しかし、バイデン大統領は8月19日のテレビインタビューで、大統領が提案した8月末のアフガニスタン撤退に対し反対した軍事顧問は一人もおらず、約2500人の米兵を駐留させることを誰も望んでいなかったと主張していた。米『ナショナルレビュー』によると、インタビューでは、「軍事顧問らは、8月末の撤退について警告していた。彼らは約2500人の兵力を維持することを望んでいた」はずだとの指摘に対し、バイデン大統領は「 いや、提言はされなかった。意見は分かれていた。それは真実ではない。」と答えていた。インタビュアーに「あなたの軍事顧問は、2500人の部隊を残すべきだとは言わなかったのか。ここ数年、安定した状況が続いている。今後もそうすることができる、と言われなかったのか?」と問い直されたところ、「思い出せる限りでは、誰もそんなことは言わなかった。」と回答していた。
『ナショナルレビュー』は、軍事顧問らの証言がバイデン大統領の発言と食い違っていることに対し、「最も単純な説明は、バイデンが単に嘘をついたということだ。しかし、数ヶ月前、大統領の任期中の最も重要な決定を下す際に、軍事顧問が何を推奨したか、バイデンが本当に覚えていないという可能性もある。大統領がテレビインタビューで嘘はつかなかったと主張するならば、バイデンが会議で提言されたことを覚えているかどうかを問うことは許されるのだろうか。」と報じている。

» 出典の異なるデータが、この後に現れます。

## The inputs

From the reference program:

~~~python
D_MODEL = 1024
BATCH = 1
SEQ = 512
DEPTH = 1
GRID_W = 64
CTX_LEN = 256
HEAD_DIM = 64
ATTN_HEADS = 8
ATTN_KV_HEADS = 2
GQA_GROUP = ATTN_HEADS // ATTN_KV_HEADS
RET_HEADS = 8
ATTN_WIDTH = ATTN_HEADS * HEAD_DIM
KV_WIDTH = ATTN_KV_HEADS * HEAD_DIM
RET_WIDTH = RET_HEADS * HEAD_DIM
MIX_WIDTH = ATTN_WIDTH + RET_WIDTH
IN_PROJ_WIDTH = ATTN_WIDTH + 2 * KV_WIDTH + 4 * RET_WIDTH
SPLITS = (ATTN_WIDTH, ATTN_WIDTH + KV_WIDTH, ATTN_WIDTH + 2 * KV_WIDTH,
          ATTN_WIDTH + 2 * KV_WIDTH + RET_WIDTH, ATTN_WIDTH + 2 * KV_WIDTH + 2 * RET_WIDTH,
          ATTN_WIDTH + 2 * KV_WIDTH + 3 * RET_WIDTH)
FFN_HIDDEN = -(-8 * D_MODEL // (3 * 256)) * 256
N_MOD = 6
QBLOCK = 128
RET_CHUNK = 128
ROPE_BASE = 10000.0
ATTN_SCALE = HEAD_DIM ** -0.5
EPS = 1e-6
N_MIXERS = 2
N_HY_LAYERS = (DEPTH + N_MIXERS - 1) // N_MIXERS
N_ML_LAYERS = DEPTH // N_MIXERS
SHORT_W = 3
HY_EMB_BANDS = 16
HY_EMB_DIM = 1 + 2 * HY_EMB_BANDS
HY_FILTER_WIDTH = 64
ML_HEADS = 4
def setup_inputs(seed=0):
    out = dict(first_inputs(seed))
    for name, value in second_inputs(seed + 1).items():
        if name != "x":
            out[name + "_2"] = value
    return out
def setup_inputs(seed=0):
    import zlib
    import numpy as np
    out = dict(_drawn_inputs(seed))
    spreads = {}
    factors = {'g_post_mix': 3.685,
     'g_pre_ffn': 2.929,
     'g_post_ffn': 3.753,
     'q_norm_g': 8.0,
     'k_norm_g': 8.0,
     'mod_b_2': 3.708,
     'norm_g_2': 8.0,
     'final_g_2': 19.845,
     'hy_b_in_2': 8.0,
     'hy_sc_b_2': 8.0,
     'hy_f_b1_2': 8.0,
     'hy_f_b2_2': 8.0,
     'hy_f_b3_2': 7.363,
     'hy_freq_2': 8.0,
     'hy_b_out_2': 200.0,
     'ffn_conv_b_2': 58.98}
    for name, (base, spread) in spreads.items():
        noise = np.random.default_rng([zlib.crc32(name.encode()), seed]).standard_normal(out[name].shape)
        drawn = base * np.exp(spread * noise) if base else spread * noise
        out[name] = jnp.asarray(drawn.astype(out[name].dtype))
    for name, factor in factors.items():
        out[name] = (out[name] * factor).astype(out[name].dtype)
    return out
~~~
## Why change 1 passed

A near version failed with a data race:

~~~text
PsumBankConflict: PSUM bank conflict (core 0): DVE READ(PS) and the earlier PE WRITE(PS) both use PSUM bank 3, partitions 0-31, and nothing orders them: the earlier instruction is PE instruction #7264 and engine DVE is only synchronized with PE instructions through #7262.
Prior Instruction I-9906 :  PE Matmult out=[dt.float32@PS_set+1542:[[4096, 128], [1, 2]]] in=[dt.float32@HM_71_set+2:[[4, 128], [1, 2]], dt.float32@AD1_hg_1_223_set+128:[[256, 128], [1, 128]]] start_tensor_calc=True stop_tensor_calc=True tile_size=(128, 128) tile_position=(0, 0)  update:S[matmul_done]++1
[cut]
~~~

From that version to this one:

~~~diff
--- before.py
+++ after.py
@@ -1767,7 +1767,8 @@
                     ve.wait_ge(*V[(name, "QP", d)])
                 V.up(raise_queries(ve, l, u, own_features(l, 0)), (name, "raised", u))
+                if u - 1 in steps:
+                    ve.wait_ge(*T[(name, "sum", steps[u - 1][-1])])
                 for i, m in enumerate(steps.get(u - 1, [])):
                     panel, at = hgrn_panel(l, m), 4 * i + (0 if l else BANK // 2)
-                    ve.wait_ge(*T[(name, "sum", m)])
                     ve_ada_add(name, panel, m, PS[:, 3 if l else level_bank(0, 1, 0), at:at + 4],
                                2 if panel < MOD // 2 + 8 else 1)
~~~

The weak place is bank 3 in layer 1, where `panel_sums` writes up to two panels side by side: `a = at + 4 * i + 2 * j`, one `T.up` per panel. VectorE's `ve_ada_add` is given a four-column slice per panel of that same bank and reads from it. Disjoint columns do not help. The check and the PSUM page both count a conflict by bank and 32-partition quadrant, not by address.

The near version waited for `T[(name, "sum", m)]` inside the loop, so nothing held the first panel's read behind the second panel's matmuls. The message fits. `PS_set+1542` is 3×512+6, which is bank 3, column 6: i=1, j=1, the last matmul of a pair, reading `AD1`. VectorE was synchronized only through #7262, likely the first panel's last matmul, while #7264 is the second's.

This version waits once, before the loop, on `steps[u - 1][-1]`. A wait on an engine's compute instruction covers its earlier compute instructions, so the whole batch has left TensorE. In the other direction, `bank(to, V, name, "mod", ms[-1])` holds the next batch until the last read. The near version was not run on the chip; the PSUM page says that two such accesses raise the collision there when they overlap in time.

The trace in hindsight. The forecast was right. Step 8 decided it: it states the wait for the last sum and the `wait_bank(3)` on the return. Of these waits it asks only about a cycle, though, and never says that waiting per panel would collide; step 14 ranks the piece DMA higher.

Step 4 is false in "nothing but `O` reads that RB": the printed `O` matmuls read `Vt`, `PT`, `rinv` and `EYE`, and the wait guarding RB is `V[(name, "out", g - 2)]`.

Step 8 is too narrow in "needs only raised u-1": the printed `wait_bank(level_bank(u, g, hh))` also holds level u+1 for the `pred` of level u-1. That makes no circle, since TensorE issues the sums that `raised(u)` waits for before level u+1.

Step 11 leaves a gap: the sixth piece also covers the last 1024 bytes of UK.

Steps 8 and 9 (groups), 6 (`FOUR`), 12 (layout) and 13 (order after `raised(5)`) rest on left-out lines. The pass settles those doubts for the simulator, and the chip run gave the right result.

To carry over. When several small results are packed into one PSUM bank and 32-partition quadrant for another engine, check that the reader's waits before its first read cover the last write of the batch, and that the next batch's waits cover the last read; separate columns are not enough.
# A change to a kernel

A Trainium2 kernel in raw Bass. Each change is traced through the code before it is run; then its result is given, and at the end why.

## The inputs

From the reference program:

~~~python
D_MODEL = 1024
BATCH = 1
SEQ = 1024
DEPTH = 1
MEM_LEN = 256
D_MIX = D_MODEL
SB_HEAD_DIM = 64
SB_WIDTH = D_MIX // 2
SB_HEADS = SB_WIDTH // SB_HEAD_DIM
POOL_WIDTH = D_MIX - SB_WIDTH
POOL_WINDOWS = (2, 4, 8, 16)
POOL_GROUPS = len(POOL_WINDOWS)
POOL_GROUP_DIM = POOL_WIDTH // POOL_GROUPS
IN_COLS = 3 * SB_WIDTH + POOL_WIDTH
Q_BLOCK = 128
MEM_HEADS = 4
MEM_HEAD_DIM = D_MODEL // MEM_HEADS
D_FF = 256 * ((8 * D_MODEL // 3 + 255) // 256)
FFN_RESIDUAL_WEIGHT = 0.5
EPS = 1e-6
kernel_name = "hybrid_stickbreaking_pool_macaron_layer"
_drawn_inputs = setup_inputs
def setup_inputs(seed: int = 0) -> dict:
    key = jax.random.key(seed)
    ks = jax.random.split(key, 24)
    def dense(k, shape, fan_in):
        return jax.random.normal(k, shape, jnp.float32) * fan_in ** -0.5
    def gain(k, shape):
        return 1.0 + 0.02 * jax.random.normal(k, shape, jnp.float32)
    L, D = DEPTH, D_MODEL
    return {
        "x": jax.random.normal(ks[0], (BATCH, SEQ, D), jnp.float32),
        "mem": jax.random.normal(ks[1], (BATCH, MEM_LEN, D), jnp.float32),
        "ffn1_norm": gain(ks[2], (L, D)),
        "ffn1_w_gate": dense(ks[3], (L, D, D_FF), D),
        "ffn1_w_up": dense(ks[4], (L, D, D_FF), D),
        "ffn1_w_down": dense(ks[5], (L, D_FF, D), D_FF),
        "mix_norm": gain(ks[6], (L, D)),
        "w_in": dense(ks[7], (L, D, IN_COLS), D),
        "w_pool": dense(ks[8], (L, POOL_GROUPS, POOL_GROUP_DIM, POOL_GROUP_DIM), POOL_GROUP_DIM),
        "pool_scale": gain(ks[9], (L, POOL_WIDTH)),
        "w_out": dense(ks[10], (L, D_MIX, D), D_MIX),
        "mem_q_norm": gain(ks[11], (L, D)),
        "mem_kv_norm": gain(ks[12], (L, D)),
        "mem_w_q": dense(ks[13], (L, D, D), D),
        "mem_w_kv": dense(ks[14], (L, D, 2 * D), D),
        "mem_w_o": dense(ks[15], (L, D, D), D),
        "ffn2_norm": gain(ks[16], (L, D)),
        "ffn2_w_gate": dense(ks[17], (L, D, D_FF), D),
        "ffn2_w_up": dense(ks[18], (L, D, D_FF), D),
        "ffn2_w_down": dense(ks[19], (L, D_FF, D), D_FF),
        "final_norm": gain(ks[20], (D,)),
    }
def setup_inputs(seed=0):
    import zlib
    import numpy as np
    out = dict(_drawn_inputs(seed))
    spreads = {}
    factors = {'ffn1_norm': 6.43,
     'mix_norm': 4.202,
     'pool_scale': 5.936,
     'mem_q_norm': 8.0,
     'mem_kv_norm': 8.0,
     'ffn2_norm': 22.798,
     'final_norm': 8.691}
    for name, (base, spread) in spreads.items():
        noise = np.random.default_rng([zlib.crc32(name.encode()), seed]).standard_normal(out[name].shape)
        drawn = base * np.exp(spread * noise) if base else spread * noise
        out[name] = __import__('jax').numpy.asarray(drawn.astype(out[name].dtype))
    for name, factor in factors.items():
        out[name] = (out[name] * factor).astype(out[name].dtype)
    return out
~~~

仏『BFMTV』も、米軍幹部らがアフガニスタンからの撤退は「戦略的失敗」であったことを認め、20年にわたる戦争の後、タリバンが戦わずして勝利することになったのは、判断ミスであったことを認めたと伝えている。ミリー統合参謀本部議長は、「カブールでは敵が権力を握っている。他に表現のしようがない。」と述べ、アルカイダやイスラム国グループがアフガニスタンで再結成されることは「非常に現実的な可能性」であると警告した。タリバンは「昔も今もテロ組織であり、2001年の戦争のきっかけとなった9.11同時多発テロをアフガニスタンから仕掛けたアルカイダとの関係をいまだに断ち切っていない」と振り返った。
なお、米『アクシオス』は、バイデン大統領が8月20日に、アフガニスタンからテロ組織がいなくなっているために、米国はもうアフガニスタンには関心がないと主張していたことに対して、ミリー将軍は「アルカイダはまだアフガニスタンにいる。8月中旬にも彼らはそこにいた」と反論していたことも指摘している。この点に関しても、軍事顧問とバイデン大統領の間で見解の隔たりがあることが露わになった。
そして、米軍幹部らは、アフガニスタンから逃げ遅れた米国人の数を把握していないことも認め、4千人程度残っている可能性があるという見解を示した。